ABA Section of Business Law

Volume 12, Number 3 - January/February 2003

Documents? What documents?
Some Guidelines About a Document Retention Policy and Its Implementation
    By Michael E. Arruda, Margaret R. Prinzing and Shruti A. Rana

The trial and conviction of Arthur Andersen on obstruction of justice charges splashed "document retention" concerns across the front pages of newspapers around the world. Even though the Andersen jury's conviction ultimately turned on a document that Andersen preserved — rather than the many that it destroyed under its on-again, off-again document retention policy — the episode served as another reminder to businesses of the importance of a smart records retention policy.

Indeed, it is interesting to note that this is a lesson that Andersen learned in stages. When the accounting firm fell under suspicion for its involvement in the Waste Management accounting scandal back in 1998, the SEC found incriminating evidence in files that Andersen retained even though there was no legal requirement to do so. Andersen responded to the scandal by adopting a perfectly legal records retention policy.

The next problem came when cost-cutting measures led to a break-down in the implementation of the policy: Andersen fired some of the workers who were charged with shredding the documents tagged for destruction. Among the documents piling up next to the idle shredders were those describing Andersen's role in Enron's flawed accounting practices. Had those documents been shredded on schedule, rather than after the investigation had become imminent, there may have been no indictment.

Of course, records retention policies are more appropriately designed to avoid inadvertent wrongdoing or the appearance of wrongdoing, such as the accidental destruction of a record that the law requires businesses to keep. This article explains how organizations can do that effectively by creating and then following a proper records retention policy, both in the course of ordinary business and when legal problems arise.

What follows is not intended to provide every business in every industry with an exhaustive roadmap for developing a sustainable policy. Instead, it is intended to provide a framework for thinking about a sound document retention policy. These are suggestions for a template that is applicable to businesses generally, with the caveat that each industry must observe different levels of state and federal regulation and apply adjustments that are unique to each business.

A good records retention policy will address the full life cycle of a document, from its creation through its maintenance, archiving and eventual destruction, including:

  • identifying which documents must be retained;
  • determining how and where documents will be maintained;
  • determining how long records must be retained;
  • understanding compliance obligations under potentially inconsistent federal and state requirements;
  • understanding compliance standards that vary by industry;
  • considering whether there are business reasons for maintaining records longer than required by law; and
  • preserving records necessary to defend against or bring litigation.
A properly designed and administered policy will address all of these matters so as to avoid the problems that flow from inadequate records retention programs.
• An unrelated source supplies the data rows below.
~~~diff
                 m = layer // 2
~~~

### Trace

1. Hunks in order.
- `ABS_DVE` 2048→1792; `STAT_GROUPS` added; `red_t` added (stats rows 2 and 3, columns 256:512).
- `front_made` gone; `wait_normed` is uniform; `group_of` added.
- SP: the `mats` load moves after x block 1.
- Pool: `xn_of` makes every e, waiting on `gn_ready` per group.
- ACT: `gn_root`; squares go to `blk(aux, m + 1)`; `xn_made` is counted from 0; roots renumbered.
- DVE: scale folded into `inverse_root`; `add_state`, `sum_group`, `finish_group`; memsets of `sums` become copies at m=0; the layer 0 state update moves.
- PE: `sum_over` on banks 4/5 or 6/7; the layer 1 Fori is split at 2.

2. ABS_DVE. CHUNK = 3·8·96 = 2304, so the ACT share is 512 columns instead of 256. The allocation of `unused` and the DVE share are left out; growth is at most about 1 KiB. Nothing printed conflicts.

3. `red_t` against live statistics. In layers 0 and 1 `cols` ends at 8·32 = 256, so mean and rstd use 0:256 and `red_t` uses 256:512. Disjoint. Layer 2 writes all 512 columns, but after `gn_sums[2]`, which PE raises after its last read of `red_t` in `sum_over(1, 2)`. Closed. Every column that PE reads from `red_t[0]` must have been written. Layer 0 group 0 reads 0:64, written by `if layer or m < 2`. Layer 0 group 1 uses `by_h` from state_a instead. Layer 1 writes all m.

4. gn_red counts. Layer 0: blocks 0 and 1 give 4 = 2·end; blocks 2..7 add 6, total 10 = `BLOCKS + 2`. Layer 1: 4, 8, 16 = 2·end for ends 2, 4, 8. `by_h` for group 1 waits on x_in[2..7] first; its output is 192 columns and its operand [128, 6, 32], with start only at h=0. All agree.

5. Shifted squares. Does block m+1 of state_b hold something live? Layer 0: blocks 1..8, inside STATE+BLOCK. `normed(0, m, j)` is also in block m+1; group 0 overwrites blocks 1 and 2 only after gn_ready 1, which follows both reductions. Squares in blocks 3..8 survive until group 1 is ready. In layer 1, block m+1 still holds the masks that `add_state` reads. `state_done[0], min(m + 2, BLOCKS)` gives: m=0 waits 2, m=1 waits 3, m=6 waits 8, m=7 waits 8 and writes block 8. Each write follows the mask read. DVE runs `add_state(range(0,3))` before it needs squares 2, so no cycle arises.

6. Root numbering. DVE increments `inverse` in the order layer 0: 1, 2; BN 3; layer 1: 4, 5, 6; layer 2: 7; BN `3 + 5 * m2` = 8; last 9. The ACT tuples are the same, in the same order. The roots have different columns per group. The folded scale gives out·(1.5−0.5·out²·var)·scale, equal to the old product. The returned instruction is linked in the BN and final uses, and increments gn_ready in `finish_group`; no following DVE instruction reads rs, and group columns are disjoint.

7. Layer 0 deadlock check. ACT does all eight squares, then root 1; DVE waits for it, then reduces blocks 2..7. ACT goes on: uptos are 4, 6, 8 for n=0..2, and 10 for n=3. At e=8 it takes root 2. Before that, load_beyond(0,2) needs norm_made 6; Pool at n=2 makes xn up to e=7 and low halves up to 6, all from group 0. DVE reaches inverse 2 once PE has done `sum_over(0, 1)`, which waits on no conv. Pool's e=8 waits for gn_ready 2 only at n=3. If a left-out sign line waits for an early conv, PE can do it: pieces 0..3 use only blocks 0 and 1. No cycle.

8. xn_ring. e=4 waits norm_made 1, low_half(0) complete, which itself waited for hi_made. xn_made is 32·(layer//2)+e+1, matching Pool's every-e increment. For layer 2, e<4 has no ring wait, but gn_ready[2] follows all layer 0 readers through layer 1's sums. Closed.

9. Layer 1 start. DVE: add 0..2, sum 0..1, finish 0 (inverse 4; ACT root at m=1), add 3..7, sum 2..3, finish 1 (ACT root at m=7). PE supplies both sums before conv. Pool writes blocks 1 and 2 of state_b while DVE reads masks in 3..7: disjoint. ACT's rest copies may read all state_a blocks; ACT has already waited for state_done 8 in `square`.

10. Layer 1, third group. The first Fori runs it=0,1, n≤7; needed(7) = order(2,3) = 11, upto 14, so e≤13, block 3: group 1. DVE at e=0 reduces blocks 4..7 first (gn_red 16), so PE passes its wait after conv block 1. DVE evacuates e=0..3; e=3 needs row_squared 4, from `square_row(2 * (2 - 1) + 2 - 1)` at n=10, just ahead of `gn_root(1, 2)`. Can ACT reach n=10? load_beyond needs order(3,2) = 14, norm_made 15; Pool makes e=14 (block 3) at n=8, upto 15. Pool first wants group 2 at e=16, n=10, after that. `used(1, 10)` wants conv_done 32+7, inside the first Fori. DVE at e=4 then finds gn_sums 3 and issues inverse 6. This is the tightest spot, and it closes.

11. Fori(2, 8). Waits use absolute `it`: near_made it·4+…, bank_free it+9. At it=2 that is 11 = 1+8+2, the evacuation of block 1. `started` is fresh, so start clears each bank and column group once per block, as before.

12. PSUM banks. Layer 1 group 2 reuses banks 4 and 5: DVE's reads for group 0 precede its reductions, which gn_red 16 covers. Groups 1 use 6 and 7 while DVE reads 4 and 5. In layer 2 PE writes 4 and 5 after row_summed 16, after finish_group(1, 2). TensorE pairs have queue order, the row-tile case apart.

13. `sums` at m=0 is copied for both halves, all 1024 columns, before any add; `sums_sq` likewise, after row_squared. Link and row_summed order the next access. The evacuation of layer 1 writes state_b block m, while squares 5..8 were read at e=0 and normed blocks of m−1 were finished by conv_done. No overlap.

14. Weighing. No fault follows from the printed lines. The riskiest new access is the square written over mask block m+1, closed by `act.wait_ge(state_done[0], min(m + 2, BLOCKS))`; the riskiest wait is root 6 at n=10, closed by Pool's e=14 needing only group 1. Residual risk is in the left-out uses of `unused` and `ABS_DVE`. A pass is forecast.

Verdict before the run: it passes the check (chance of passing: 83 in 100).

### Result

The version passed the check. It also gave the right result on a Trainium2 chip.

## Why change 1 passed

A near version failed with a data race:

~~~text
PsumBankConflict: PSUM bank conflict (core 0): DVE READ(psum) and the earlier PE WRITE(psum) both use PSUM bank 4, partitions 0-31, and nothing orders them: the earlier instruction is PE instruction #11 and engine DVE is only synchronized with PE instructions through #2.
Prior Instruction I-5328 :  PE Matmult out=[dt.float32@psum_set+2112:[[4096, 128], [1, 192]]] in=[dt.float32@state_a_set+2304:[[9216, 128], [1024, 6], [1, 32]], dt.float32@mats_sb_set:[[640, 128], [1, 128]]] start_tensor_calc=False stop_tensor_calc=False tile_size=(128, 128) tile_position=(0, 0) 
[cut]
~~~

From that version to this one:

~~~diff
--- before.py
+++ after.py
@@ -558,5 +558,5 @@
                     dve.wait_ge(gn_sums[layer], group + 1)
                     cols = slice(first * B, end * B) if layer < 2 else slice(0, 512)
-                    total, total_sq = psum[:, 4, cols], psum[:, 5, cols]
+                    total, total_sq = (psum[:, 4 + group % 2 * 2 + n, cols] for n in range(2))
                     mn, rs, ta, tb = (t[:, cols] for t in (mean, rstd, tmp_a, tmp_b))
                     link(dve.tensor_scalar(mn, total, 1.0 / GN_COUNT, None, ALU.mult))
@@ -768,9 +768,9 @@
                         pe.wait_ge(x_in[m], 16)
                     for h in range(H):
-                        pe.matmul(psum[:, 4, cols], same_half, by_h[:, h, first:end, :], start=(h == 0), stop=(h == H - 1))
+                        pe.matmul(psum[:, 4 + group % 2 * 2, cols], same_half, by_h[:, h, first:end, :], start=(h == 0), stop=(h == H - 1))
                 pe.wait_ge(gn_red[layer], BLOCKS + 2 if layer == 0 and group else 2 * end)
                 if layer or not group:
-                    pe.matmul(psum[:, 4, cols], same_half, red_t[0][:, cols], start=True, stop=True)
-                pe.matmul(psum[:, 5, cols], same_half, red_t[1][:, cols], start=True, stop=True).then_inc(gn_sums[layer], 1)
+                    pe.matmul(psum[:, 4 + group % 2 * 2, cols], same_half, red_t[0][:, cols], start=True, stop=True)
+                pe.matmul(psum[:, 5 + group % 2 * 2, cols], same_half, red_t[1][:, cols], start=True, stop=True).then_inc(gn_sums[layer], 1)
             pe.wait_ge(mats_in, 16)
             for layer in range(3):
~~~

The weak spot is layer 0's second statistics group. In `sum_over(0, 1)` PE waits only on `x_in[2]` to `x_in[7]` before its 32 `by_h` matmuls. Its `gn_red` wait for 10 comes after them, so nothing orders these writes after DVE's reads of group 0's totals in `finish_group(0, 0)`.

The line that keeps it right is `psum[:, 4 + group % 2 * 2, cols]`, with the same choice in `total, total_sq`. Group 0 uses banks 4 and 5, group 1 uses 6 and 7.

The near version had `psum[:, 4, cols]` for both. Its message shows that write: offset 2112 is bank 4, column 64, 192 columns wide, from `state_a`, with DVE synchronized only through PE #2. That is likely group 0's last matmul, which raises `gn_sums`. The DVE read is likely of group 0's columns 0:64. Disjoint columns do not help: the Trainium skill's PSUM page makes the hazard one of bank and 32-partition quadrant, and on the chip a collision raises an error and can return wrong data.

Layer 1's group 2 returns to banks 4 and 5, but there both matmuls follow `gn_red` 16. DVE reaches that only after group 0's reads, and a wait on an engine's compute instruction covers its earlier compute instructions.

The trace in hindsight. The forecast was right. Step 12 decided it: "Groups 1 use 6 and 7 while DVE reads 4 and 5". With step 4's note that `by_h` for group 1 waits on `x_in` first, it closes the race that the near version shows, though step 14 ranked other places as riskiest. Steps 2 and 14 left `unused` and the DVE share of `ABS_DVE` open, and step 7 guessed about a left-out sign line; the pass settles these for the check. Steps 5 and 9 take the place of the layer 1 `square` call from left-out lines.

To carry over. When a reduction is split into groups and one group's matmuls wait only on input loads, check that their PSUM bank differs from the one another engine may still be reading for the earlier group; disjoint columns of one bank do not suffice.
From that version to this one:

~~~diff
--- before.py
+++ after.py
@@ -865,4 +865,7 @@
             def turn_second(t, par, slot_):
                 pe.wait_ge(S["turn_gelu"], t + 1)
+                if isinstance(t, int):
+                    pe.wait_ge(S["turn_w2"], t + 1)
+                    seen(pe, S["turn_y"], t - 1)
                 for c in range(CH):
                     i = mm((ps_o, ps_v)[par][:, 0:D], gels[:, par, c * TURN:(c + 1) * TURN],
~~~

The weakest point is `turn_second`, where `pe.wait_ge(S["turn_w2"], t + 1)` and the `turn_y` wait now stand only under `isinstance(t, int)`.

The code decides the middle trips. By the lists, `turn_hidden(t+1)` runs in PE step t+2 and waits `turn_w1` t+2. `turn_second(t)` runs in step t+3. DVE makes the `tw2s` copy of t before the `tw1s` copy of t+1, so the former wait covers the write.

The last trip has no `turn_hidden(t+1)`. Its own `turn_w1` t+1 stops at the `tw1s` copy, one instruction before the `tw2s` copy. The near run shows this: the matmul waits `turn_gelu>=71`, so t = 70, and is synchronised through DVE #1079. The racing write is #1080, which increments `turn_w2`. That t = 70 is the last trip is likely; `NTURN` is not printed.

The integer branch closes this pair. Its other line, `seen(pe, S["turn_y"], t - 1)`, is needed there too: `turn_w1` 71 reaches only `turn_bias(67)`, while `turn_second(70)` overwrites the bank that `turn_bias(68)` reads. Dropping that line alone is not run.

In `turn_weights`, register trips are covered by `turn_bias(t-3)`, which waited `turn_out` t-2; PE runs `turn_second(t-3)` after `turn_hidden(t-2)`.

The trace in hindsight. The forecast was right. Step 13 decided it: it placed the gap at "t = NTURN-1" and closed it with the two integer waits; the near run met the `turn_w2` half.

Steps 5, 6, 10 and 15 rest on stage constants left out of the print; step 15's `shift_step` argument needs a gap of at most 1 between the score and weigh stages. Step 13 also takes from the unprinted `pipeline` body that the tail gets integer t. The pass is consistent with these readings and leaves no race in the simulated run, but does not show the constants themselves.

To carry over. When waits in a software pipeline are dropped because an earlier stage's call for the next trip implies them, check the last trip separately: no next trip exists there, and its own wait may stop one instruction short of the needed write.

A sound policy normally has two principal elements: (1) a schedule identifying the retention periods (minimum and maximum) for all documents created and collected by the organization and (2) a framework for the administration of the policy, including responses to government process.

Both of these pieces will be held together by a statement of company policy with respect to the purposes and goals of the document retention program. The company's policy statement sets the tone for the document retention schedule and its administration. It provides the backdrop for decision making where retention decisions are not clearly determined on the basis of the schedule, providing guidance for those that are charged with the administration of the process.
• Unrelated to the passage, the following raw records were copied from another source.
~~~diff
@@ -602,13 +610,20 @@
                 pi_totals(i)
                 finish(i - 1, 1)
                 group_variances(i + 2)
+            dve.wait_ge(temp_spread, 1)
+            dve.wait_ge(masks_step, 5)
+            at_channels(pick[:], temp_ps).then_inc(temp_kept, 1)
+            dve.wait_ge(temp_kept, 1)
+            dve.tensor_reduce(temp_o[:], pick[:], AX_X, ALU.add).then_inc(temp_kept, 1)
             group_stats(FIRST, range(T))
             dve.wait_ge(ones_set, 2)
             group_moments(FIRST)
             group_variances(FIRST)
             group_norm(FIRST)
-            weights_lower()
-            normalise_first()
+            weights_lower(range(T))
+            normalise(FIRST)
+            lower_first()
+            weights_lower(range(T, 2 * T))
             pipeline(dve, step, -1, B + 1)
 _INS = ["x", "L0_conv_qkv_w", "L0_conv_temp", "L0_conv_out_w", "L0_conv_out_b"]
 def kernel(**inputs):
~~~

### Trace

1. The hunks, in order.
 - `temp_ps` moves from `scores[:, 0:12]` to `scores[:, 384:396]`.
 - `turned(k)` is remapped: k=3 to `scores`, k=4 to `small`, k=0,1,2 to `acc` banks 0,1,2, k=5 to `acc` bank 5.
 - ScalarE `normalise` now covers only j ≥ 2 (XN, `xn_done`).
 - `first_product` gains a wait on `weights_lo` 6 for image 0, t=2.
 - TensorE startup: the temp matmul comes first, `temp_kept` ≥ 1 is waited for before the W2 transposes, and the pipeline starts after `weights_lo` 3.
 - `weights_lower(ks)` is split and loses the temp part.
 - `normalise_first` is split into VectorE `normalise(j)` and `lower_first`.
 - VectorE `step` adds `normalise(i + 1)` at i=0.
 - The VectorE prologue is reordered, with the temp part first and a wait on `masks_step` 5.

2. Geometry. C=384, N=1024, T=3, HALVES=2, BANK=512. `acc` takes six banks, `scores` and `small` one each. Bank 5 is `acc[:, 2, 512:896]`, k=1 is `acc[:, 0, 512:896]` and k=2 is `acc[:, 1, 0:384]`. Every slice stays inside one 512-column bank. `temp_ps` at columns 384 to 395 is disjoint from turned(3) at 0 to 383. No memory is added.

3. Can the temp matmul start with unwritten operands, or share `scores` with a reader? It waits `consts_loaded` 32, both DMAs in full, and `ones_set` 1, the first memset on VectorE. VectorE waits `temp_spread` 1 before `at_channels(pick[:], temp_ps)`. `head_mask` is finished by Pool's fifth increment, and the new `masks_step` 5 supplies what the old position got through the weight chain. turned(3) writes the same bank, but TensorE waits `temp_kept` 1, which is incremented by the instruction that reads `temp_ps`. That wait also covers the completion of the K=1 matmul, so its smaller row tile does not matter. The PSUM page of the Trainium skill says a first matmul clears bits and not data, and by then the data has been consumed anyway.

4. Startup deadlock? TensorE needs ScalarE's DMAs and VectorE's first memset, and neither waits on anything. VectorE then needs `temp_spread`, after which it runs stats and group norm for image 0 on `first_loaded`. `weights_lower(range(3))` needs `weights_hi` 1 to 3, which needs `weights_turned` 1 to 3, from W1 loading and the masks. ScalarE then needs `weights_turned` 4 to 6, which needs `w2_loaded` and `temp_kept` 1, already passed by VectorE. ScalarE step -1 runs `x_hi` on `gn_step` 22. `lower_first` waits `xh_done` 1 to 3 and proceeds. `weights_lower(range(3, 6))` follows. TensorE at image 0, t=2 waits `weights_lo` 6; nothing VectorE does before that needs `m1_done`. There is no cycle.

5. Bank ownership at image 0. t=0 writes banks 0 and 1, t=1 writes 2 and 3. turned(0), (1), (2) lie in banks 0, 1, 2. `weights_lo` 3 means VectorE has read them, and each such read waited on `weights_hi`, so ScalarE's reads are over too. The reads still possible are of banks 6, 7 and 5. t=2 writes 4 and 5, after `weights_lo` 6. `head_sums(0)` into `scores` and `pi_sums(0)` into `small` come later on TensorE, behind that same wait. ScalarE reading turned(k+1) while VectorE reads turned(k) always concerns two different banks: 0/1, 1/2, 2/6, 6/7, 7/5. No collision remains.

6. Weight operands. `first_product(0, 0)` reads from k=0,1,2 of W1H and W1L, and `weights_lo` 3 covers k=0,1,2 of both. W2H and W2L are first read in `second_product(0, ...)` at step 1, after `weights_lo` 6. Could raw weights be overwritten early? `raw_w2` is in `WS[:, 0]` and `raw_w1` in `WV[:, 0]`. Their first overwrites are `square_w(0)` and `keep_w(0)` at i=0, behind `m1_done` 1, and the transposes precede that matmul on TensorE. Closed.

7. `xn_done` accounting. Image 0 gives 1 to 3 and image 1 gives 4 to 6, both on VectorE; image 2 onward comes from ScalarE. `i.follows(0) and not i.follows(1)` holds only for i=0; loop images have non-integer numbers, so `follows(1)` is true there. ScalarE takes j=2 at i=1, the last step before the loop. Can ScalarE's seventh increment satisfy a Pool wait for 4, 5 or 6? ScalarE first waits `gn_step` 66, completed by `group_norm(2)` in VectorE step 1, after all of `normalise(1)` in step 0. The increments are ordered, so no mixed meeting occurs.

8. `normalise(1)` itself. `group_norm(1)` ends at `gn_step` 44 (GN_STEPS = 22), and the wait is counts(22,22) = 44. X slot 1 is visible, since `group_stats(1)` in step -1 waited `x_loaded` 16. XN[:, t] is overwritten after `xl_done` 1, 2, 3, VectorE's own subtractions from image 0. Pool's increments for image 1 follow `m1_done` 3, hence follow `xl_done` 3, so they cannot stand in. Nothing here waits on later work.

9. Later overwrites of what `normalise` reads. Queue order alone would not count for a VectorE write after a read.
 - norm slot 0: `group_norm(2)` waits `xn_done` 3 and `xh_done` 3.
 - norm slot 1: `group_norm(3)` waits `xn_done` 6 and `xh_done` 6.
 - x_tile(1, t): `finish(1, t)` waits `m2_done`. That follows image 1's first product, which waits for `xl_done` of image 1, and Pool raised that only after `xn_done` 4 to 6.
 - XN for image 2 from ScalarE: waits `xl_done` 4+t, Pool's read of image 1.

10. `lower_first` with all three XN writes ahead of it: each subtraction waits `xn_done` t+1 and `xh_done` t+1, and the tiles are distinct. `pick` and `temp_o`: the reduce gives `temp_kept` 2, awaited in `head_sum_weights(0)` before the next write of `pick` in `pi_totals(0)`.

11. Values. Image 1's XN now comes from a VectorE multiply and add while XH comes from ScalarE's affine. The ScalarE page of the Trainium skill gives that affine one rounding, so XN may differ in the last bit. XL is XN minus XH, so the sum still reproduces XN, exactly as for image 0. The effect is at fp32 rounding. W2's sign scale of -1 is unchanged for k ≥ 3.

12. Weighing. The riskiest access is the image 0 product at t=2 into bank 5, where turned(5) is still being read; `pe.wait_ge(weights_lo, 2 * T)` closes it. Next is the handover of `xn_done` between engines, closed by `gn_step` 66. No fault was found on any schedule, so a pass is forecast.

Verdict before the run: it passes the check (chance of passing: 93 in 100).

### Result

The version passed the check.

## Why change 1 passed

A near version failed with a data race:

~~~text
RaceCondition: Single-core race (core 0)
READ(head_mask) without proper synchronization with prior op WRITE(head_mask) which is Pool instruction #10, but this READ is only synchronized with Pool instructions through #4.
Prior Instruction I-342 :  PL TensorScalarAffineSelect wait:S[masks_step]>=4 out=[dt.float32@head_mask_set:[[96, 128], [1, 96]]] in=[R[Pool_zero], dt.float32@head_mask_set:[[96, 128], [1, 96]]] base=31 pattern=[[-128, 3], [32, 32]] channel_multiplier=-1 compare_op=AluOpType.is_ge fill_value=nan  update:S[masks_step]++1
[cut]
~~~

Development of the retention schedule requires the author to blend legal requirements with the particular business needs of the organization adopting the policy. Essentially, the policy must observe the minimum retention requirements imposed by law, while at the same time providing longer retention periods for documents that serve a particular use in that business.

For example, federal law may require an organization to keep a document for a minimum of two years but the needs of the business may dictate that the document be maintained for far longer in order to facilitate future research and development needs.

On the other hand, the human resources staff may see no business reason to keep old job applications, particularly where a function has been phased out, but must nevertheless retain them for a year or more under various federal or state laws, regardless of their apparent utility.

The starting point for developing a policy is to identify which federal and state requirements regulate an organization. That will determine the minimum retention requirements.

Adherence to minimum standards requires companies to keep an eye on both federal and state laws and regulations applicable to the management of business records, which often overlap and sometimes conflict. The federal framework includes a collection of industry-specific laws and regulations overseen by jurisdictional agencies. Some industries are largely regulated at the federal level.

For example, the Federal Communications Commission has established a document retention policy for the telecommunications industry that affects radio stations, television stations, cable television operators, and communication common carriers. Under the FCC's document retention policy, regulated companies must maintain records in such areas as employment and price and service information, and must also adhere to industry-specific requirements. Retention periods differ for each telecommunications category, ranging from one to 10 years; however, in most cases the FCC has not specified a retention period.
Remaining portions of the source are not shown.